Shadow social-care minister Liz Kendall said that the “awful figures are only scratching the surface of the emerging crisis in social care,” as the data was already “11 days out of date.”
She said: “The government must now publish daily figures of Covid-19 deaths outside hospital, including in care homes, so we know the true scale of the problem.
“This is essential to tackling the spread of the virus, ensuing social care has the resources it needs and getting vital PPE [protective wear] and testing to care workers on the front line.”
In total there were 13,121 deaths from Covid-19 in hospitals, care homes and hospices in England and Wales up to April 10, 41 per cent higher than the 9,288 people who died in hospitals alone during the same period in figures reported by the Department of Health.
Current procedures to report care-home death figures rely on death certificates being registered and processed. Last week, Public Health England head Professor Yvonne Doyle said that agencies were working towards producing “much more rapid data, preferably on a daily basis.”

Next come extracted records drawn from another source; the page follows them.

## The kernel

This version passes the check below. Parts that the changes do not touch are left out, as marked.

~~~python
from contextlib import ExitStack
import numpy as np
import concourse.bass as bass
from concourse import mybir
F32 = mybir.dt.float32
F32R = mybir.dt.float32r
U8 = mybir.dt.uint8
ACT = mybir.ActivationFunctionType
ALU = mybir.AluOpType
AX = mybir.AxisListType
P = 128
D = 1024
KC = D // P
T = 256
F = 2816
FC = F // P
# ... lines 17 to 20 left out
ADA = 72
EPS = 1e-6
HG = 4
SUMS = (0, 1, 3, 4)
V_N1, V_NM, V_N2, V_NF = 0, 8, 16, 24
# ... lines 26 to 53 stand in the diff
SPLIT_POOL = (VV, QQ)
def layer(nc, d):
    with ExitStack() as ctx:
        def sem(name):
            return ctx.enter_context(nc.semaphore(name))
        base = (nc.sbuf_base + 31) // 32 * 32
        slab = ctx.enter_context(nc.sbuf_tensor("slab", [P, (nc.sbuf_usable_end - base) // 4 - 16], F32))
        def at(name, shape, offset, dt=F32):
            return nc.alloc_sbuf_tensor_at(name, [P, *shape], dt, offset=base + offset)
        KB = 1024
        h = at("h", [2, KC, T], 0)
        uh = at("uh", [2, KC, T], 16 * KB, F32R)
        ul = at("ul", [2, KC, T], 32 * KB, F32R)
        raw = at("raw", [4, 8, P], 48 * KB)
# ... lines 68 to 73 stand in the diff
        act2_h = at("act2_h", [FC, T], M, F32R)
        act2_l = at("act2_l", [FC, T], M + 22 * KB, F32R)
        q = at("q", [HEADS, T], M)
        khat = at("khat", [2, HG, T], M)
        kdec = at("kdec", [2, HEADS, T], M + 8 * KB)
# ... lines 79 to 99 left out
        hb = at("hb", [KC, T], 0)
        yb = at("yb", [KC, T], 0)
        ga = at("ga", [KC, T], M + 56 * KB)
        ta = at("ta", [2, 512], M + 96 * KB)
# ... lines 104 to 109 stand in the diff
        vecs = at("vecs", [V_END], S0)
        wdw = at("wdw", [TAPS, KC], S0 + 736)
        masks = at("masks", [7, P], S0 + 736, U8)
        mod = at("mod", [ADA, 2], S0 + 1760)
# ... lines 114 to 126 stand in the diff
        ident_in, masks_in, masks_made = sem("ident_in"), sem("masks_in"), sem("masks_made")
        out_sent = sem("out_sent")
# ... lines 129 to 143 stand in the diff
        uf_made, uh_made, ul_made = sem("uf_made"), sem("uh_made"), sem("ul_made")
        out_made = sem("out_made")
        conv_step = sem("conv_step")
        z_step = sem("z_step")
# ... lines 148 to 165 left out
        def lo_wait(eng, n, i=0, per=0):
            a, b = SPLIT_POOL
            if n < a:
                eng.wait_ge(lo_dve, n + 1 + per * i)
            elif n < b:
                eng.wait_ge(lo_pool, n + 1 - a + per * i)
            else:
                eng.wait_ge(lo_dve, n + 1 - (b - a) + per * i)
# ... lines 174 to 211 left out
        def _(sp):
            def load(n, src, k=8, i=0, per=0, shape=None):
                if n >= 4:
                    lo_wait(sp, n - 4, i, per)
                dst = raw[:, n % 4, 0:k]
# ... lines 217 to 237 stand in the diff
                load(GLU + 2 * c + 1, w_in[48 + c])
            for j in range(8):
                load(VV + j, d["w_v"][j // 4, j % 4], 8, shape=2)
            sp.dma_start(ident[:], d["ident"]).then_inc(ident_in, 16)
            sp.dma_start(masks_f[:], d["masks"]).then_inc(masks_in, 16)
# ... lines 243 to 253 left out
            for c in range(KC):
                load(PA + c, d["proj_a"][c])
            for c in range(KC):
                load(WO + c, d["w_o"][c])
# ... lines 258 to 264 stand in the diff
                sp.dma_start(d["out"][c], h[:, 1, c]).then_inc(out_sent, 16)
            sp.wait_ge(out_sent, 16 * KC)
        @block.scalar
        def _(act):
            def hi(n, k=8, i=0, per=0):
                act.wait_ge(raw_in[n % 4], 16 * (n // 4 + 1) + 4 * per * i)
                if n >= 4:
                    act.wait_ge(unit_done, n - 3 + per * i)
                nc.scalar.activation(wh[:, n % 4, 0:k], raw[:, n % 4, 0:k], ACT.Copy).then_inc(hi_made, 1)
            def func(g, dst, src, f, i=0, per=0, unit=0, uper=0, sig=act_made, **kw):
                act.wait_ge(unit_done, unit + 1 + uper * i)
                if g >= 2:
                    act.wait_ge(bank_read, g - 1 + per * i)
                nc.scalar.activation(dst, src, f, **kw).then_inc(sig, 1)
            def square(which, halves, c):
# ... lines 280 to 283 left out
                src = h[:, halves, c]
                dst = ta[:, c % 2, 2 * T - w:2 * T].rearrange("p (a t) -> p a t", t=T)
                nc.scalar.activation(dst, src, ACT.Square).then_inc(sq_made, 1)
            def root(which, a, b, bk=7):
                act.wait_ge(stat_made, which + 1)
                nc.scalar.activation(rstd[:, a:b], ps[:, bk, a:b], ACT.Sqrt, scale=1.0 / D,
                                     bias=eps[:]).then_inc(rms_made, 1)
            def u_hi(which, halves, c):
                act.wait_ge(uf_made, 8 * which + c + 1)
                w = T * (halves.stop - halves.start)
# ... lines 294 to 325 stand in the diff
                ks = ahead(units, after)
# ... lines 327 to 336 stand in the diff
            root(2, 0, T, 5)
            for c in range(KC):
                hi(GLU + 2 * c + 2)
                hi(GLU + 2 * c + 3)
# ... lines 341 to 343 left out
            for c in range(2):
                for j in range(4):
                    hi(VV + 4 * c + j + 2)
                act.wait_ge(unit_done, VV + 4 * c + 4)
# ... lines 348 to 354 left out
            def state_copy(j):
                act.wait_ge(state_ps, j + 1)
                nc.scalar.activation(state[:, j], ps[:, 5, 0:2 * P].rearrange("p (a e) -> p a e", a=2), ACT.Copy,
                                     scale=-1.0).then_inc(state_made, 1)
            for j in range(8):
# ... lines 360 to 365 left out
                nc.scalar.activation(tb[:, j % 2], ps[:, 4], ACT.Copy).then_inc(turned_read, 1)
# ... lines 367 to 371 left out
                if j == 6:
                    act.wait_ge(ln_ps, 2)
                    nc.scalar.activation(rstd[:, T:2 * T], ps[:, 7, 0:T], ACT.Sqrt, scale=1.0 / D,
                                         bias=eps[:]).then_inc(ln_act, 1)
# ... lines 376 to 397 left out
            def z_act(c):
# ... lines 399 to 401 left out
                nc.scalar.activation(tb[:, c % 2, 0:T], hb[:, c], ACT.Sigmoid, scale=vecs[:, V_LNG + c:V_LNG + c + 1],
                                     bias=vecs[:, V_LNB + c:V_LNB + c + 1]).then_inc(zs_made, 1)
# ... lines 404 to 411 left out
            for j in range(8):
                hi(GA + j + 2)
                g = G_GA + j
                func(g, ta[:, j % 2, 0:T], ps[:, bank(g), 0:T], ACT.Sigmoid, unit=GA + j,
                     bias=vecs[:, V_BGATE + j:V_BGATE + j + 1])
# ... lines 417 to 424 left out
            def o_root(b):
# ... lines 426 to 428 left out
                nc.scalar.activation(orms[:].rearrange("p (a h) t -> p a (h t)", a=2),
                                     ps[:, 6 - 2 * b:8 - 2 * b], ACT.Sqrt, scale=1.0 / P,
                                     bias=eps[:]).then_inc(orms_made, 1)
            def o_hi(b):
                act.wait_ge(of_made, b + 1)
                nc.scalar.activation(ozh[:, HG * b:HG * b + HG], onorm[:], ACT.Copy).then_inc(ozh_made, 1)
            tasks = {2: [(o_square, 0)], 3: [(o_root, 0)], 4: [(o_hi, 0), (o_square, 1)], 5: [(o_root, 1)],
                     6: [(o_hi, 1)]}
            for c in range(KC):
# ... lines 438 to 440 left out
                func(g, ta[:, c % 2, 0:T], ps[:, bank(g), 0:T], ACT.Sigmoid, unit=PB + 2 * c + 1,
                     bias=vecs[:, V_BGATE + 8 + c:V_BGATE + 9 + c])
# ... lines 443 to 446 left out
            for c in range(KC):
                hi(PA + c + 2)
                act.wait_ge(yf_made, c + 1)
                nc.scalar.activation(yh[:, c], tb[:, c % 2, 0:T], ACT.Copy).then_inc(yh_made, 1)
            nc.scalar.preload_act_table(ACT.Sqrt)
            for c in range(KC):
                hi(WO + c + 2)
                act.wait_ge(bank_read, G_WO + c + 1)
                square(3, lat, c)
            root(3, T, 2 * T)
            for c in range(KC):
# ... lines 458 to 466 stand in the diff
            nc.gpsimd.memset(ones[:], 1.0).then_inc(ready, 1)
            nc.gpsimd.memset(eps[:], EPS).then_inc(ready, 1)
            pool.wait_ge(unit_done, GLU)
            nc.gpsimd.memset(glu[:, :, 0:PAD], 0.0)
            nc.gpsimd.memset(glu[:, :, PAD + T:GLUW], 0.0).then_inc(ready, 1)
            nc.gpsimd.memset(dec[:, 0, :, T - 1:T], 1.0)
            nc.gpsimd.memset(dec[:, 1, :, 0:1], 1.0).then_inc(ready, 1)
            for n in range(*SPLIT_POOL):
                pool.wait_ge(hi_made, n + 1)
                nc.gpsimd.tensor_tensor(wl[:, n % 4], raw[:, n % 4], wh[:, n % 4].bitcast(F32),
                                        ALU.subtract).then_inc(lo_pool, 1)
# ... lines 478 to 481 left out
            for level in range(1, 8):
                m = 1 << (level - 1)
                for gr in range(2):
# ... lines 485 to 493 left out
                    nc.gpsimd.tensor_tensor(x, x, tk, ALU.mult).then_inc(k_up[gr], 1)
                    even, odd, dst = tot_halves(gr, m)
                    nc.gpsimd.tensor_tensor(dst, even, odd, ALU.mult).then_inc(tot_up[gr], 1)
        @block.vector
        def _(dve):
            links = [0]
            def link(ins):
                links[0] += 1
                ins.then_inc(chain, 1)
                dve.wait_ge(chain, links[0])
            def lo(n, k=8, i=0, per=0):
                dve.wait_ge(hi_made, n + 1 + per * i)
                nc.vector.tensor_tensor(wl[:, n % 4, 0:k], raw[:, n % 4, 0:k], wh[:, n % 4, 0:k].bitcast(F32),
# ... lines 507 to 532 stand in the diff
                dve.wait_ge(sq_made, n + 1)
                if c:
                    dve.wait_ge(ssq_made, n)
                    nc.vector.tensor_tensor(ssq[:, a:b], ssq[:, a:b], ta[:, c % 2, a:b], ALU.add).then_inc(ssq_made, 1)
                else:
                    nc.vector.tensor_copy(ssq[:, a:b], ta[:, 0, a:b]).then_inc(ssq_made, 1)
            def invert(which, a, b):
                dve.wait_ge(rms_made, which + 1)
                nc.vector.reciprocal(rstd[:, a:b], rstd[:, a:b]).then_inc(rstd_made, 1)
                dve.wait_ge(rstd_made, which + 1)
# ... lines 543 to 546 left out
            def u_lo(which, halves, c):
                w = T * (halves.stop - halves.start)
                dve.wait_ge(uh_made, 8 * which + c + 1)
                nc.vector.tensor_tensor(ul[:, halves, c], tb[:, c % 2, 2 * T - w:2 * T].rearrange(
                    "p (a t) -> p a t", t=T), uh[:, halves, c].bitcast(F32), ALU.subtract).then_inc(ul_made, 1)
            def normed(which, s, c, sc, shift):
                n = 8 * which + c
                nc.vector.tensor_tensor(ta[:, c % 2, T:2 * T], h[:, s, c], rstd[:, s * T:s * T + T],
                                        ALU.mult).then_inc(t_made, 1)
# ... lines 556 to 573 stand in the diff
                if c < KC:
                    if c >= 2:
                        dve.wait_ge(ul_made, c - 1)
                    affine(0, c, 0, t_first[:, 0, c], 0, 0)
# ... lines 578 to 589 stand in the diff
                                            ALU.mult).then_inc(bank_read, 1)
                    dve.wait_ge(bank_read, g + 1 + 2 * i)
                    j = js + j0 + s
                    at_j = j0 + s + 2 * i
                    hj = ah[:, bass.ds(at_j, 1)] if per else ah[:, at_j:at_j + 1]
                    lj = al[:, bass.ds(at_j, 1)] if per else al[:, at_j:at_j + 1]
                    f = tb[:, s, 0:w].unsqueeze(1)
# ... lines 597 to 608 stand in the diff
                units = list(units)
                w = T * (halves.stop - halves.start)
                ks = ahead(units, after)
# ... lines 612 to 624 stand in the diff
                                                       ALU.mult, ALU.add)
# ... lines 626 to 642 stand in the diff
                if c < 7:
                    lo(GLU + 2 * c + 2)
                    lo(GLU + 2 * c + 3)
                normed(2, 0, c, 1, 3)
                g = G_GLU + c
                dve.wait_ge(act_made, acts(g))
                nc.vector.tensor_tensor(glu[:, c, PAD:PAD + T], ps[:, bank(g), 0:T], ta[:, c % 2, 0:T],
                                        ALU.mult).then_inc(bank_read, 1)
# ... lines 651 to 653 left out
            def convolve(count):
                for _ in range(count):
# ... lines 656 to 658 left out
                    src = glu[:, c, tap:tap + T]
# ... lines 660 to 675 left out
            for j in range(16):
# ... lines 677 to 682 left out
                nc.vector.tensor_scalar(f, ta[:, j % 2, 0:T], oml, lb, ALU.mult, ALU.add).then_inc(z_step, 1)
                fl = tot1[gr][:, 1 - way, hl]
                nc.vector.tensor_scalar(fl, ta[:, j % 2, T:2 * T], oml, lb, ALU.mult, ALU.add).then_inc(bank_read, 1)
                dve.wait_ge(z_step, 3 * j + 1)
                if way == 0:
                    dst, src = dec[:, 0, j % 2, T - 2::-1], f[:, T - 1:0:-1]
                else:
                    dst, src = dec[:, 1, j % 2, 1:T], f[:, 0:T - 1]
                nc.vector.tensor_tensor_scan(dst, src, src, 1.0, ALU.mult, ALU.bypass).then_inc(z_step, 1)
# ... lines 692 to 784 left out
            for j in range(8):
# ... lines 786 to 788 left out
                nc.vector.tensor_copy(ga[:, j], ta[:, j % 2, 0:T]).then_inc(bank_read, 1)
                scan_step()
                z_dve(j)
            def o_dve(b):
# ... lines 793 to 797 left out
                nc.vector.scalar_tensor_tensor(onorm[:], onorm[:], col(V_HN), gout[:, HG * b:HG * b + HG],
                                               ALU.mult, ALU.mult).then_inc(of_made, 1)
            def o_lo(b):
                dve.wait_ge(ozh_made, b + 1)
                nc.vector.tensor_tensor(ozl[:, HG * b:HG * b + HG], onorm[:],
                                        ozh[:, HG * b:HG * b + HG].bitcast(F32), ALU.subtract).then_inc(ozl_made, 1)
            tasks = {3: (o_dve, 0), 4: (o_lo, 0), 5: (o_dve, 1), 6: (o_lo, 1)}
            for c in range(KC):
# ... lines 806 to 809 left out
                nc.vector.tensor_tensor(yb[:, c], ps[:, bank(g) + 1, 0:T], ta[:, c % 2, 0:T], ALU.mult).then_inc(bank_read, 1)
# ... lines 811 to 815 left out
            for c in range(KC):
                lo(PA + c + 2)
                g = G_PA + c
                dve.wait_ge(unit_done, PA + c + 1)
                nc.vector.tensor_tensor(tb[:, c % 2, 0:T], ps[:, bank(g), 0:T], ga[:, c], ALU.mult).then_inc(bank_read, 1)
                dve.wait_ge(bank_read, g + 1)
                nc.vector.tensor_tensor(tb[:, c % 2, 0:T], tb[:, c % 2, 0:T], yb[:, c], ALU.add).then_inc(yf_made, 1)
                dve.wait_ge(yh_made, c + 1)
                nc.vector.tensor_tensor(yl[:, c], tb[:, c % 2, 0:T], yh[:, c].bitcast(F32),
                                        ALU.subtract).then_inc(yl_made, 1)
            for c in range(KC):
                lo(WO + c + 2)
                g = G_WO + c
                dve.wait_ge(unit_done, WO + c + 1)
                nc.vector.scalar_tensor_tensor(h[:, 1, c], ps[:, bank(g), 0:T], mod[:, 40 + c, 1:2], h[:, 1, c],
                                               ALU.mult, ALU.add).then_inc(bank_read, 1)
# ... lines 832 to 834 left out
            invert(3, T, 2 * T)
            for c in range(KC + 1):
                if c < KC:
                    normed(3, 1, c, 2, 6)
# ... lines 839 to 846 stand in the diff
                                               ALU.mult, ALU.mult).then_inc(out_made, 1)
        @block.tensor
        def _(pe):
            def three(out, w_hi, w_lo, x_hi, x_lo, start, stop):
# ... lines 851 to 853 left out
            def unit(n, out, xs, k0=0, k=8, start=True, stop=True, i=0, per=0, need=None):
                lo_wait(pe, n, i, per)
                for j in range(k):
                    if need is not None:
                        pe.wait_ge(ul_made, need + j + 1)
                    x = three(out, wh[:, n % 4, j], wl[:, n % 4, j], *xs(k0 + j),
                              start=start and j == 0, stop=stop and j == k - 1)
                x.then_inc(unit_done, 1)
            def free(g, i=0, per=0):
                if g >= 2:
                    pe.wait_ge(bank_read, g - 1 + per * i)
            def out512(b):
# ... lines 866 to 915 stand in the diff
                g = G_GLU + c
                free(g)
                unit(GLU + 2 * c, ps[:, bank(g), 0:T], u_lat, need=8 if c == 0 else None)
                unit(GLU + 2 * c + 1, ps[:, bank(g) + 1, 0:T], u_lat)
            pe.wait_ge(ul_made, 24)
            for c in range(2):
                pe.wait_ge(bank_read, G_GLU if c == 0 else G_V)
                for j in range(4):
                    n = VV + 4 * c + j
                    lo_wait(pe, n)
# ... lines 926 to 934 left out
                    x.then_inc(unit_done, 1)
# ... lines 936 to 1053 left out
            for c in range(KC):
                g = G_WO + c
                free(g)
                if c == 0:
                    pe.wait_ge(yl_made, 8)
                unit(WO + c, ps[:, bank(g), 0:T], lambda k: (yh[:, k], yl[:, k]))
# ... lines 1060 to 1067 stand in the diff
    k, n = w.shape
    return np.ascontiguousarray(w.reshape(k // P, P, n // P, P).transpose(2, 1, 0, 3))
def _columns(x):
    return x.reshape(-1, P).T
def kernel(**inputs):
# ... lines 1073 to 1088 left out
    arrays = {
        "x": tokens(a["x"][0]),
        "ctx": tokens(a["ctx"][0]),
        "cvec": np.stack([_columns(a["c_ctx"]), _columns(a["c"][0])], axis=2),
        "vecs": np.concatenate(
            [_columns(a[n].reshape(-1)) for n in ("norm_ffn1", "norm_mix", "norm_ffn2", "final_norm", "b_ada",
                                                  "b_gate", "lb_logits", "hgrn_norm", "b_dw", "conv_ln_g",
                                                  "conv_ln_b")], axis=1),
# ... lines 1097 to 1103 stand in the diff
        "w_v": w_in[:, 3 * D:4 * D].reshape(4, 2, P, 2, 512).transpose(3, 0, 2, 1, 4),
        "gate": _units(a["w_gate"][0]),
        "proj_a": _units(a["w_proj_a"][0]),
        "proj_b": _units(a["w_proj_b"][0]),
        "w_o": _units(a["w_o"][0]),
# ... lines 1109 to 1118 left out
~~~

Health Secretary Matt Hancock also promised last week that care-home death data would be available “very shortly” and he confirmed that the Care Quality Commission had started to gather data on fatalities in both hospitals and care homes as of last Thursday. But he did not specify when, or how frequently, this data would be published.
The figures’ accuracy have been thrown into doubt further by reports that GPs have been reluctant to mention coronavirus on death certificates because the form-filling adds to workloads.